Workflow, protocolling, reporting and billing
The workflow for clinical PET/MR imaging studies has similarities to PET/computed tomography (CT) and MR imaging studies but requires coordination at the scheduling, technologist, and interpreting physician levels, which may not exist initially. As few technologists, radiologist, and nuclear medicine physicians have trained in the era of PET/MR imaging, it is often necessary to have personnel with PET expertise to closely work with those with MR imaging expertise and to cross-train in the modality they are less familiar with. Many programs begin by performing crossover studies with patients undergoing clinical PET/CT studies then immediately afterward undergoing PET/MR imaging studies with the same radiopharmaceutical administration. An example of a clinical PET/MR imaging workflow is shown schematically in Fig. 1 .
There are some considerations with clinical PET/MR imaging studies that differ from PET/CT and MR imaging. Many PET/MR imaging studies involve standard-of-care PET and MR imaging studies that must be precertified. The need for precertification can slow the scheduling of PET/MR imaging studies compared with PET/CT or MR imaging studies, which in turn may be frustrating to referring physicians and patients. In some clinical practices, radiology schedulers perform the precertification, which can reduce the burden on the referring physician’s office. Another consideration is that some patients will not be able to complete the PET/MR imaging examination because of the length of the study and/or claustrophobia. Ideally, PET/CT would be available as a backup so that the PET radiopharmaceutical administration will not be wasted and expose the patient to radiation without providing diagnostic information.
Most institutions select patients with standard-of-care indications for both PET and MR imaging for evaluation through PET/MR imaging studies. For oncology, the protocol often consists of a whole-body (WB) PET along with WB-MR imaging for staging and a regional diagnostic MR imaging examination for assessment of the primary tumor and/or regional nodal staging. As with PET/CT, the WB component is typically varied depending on the type and location of the tumor with typical WB coverage from skull base to midthigh (most solid tumors), skull vertex to midthigh (eg, head and neck cancers), skull vertex to knee (eg, multiple myeloma, some melanomas), or skull vertex to toes (eg, some melanomas and malignancies of the lower extremities). For brain and cardiac PET/MR imaging studies, both the PET and the MR imaging acquisitions are typically regional only without a WB component. This approach reduces the overall time required for patient imaging (1 session instead of 2), allows simultaneous review of both PET and MR imaging studies by the interpreting physicians, and can streamline the diagnostic imaging process. For some patients, PET/MR imaging is performed for standard-of-care PET indications without a diagnostic MR imaging component. A common reason to perform PET/MR imaging without a diagnostic MR imaging examination is for dose reduction in children and young adults by replacing WB CT with MR imaging for attenuation correction (AC) and anatomic localization.

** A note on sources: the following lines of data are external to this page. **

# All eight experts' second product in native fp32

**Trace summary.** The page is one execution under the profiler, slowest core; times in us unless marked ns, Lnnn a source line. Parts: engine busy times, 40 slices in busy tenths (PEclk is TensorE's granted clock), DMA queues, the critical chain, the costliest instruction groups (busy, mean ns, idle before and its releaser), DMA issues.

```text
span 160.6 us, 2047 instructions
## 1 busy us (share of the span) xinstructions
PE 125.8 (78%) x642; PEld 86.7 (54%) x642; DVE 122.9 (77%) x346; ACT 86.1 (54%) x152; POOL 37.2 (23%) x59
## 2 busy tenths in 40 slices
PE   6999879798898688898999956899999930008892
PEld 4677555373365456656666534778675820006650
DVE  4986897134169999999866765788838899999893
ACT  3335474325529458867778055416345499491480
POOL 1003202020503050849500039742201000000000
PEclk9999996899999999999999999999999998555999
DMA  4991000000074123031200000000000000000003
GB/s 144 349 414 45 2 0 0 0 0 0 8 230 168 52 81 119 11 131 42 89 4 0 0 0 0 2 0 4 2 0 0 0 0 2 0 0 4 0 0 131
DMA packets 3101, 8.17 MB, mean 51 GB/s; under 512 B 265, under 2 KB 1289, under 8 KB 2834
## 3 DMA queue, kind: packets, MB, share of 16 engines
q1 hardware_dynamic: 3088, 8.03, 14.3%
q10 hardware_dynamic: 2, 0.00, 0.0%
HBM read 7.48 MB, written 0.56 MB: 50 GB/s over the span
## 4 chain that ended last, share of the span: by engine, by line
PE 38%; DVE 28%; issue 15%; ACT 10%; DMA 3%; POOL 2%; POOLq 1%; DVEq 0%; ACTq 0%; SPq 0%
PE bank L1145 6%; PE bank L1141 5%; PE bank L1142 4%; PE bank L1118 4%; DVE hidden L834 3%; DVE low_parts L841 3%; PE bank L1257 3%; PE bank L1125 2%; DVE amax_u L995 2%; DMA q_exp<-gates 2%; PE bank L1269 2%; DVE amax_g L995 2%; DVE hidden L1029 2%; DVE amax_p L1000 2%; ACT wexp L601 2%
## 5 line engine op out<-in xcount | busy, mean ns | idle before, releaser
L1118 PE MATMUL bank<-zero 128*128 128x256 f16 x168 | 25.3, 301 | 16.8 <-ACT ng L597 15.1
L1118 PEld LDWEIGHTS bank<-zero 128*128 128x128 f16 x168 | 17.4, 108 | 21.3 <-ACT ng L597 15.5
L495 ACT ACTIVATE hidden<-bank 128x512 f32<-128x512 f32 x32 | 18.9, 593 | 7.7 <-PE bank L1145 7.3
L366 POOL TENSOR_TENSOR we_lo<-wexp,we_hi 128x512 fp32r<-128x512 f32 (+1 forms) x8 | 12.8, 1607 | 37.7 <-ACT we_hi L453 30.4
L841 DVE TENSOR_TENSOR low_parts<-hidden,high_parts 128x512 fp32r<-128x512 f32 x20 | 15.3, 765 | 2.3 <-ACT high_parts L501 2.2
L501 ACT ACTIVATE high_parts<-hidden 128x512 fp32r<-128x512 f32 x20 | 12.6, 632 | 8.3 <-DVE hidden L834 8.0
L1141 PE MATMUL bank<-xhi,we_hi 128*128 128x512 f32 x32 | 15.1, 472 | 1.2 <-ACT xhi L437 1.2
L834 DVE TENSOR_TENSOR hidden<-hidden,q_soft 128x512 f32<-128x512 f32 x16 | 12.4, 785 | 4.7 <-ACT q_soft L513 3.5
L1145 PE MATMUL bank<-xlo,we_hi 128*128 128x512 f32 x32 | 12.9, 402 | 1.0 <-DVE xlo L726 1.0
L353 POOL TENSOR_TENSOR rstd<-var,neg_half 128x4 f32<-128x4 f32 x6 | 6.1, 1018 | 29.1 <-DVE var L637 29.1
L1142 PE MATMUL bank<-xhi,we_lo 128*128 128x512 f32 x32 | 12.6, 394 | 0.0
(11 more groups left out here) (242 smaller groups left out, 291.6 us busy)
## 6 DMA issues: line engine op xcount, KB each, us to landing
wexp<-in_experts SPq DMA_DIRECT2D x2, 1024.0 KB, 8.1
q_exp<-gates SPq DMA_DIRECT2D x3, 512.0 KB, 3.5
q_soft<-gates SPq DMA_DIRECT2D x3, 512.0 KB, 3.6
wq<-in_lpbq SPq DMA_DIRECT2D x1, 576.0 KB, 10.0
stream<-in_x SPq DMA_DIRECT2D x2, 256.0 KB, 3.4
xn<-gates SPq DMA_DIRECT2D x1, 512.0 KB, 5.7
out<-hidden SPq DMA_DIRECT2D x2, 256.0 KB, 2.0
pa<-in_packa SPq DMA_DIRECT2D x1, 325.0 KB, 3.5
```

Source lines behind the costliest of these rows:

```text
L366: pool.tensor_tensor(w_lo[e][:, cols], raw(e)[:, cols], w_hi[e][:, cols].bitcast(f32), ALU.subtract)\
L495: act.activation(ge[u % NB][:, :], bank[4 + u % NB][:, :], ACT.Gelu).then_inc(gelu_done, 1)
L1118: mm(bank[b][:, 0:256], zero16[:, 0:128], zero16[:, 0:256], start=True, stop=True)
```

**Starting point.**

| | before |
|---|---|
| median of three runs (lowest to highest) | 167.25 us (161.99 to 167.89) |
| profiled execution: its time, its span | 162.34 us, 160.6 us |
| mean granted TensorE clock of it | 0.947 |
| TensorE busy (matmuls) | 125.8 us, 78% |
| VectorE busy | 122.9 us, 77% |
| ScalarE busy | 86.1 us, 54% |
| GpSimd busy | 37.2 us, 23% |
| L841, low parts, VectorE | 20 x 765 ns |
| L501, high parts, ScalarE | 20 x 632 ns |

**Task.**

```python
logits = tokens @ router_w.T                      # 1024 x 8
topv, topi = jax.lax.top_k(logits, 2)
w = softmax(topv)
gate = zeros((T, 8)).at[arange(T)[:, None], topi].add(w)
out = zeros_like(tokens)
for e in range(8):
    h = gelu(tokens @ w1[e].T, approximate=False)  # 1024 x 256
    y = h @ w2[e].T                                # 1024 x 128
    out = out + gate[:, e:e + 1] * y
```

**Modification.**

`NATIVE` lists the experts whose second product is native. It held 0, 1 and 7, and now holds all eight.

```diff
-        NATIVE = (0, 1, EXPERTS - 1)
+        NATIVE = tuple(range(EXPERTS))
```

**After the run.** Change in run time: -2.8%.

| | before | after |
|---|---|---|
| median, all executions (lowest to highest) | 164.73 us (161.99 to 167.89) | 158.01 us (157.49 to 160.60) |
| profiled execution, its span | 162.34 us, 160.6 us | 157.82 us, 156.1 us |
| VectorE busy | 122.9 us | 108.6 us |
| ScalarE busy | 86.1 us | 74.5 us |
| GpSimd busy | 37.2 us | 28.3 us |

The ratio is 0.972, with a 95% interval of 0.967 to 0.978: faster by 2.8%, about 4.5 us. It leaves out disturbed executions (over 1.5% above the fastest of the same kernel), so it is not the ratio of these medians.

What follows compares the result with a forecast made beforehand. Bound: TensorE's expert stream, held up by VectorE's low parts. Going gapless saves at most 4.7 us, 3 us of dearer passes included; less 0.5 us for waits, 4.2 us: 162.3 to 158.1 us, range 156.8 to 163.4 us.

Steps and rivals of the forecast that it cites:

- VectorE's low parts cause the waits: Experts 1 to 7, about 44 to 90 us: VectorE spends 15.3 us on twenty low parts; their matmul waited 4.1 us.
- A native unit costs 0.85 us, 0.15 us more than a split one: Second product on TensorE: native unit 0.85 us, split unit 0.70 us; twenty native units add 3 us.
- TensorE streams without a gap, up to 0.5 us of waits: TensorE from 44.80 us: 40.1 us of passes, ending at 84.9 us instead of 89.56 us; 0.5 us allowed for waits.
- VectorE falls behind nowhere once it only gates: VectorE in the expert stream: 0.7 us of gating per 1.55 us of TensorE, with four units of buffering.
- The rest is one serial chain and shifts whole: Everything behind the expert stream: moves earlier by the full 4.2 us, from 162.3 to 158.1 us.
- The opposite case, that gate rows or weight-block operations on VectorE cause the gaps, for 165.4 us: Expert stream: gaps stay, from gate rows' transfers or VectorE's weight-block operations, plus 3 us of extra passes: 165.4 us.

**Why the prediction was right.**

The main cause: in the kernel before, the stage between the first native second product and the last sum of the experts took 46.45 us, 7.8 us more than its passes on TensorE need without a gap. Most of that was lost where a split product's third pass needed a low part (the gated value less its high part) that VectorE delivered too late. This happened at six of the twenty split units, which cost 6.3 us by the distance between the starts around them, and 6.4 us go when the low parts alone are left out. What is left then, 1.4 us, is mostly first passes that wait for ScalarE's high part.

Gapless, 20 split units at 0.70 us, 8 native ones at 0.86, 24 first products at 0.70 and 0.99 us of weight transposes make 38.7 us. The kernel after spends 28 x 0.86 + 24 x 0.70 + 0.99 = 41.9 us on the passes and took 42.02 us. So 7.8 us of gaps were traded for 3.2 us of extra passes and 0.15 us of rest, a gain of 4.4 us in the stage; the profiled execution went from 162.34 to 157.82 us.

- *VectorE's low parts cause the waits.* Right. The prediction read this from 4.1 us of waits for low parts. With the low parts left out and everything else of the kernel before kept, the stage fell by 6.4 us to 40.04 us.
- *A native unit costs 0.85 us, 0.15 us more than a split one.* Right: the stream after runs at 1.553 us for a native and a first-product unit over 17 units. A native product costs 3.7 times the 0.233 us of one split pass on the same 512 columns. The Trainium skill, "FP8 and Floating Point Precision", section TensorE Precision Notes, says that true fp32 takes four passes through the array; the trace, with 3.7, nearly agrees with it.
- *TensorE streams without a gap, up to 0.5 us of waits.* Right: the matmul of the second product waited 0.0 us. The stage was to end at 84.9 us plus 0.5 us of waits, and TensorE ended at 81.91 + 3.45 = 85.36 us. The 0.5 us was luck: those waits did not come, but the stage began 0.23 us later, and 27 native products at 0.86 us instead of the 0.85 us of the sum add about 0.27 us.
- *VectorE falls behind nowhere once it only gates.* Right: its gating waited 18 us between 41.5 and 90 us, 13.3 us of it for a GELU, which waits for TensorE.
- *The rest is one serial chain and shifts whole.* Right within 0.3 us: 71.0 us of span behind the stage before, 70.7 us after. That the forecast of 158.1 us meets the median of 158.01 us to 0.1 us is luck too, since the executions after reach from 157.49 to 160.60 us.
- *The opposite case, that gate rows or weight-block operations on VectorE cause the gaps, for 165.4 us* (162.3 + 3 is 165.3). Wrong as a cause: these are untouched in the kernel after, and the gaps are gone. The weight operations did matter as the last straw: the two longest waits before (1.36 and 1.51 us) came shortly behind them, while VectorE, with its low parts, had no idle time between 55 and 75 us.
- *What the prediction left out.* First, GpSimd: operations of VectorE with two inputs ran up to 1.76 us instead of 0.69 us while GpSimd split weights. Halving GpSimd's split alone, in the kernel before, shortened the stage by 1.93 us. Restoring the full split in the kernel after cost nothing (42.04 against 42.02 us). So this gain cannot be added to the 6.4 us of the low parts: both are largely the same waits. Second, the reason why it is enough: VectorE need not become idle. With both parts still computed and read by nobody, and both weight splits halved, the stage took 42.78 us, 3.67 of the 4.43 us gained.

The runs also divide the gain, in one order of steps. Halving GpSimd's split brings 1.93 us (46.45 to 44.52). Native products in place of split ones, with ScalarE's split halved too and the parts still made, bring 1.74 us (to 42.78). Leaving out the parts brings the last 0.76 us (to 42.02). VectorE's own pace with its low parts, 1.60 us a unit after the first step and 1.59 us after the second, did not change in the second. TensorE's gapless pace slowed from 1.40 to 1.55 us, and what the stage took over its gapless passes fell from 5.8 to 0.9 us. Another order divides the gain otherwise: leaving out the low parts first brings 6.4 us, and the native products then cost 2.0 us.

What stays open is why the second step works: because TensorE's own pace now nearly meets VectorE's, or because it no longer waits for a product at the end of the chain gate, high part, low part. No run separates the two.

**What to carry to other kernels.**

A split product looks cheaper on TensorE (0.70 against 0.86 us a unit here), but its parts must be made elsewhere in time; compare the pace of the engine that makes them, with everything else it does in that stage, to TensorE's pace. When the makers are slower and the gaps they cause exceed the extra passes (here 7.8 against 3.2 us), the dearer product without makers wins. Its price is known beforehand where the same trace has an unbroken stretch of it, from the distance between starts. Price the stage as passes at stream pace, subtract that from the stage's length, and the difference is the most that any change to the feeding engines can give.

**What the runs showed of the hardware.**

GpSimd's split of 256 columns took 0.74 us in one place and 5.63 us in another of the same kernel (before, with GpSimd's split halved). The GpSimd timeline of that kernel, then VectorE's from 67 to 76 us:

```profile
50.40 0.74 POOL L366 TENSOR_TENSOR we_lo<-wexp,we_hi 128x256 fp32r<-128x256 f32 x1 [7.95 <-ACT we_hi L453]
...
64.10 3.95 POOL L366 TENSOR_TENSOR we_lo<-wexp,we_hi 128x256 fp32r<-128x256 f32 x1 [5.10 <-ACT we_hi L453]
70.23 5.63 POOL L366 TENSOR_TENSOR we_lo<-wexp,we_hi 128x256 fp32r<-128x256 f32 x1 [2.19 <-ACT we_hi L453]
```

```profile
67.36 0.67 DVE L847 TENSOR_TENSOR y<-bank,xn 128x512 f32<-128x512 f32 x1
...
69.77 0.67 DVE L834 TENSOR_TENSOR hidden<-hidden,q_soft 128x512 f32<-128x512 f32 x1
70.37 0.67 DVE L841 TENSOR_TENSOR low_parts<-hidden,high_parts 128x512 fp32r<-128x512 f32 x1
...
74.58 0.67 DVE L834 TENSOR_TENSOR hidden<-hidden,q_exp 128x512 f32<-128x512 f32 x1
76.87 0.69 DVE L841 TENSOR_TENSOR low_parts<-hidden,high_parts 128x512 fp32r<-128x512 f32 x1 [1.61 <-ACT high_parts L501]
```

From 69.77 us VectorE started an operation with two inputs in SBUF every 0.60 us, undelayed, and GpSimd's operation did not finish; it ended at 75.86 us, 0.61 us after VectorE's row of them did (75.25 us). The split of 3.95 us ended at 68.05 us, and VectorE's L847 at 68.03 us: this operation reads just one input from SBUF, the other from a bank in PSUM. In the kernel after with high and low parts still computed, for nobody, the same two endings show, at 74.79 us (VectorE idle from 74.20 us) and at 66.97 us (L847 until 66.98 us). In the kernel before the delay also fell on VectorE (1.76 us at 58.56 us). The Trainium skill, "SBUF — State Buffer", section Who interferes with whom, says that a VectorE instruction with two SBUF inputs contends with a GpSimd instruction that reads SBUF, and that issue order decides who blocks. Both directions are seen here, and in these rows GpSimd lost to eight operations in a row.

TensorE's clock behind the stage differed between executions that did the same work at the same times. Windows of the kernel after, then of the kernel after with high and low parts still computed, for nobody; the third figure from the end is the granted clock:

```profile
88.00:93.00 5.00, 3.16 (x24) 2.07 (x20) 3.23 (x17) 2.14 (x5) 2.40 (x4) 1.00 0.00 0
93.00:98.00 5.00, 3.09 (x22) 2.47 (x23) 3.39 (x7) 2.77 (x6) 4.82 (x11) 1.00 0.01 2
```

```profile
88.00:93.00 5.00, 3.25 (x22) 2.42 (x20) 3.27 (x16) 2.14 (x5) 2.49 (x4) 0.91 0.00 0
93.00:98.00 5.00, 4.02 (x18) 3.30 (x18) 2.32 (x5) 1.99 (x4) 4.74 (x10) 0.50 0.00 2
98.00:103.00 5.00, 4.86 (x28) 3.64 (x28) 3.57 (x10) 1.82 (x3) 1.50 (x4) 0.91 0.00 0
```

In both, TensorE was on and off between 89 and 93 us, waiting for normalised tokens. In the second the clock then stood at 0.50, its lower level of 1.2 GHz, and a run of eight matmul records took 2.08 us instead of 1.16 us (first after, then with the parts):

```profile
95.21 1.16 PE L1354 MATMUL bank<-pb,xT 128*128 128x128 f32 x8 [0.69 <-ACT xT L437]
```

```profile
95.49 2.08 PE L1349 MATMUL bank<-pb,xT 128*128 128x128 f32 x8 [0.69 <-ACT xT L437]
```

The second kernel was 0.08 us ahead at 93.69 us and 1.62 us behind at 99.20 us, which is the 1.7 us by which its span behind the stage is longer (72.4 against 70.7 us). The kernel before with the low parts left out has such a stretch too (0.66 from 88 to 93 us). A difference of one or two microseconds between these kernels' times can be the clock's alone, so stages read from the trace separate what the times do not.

The PET protocol for simultaneous PET/MR imaging studies involves selecting the appropriate PET tracer for the indication as well as the region to be covered by PET (limited, skull base to midthigh, WB). Table 1 provides a list of the Food and Drug Administration (FDA)–approved PET tracers and their primary clinical applications. Most PET studies in the United States are for oncologic indications and use the glucose analogue 2-deoxy-2-[ 18 F]fluoro- d -glucose ([ 18 F]FDG). The MR imaging protocol for simultaneous PET/MR imaging involves the MR imaging sequences for the WB-PET/MR imaging portion of the study and/or the protocol for the regional MR imaging protocol. For PET/MR imaging studies that include a diagnostic MR imaging component, the protocol is typically based on the same protocol used for MR imaging–only examinations, although some sequences may be omitted or adapted to reduce the total amount of time required for the PET/MR imaging examination. Depending on the training of those involved, the PET protocolling may be done by nuclear medicine, whereas the MR imaging protocolling is typically done by the appropriate radiology subspecialty.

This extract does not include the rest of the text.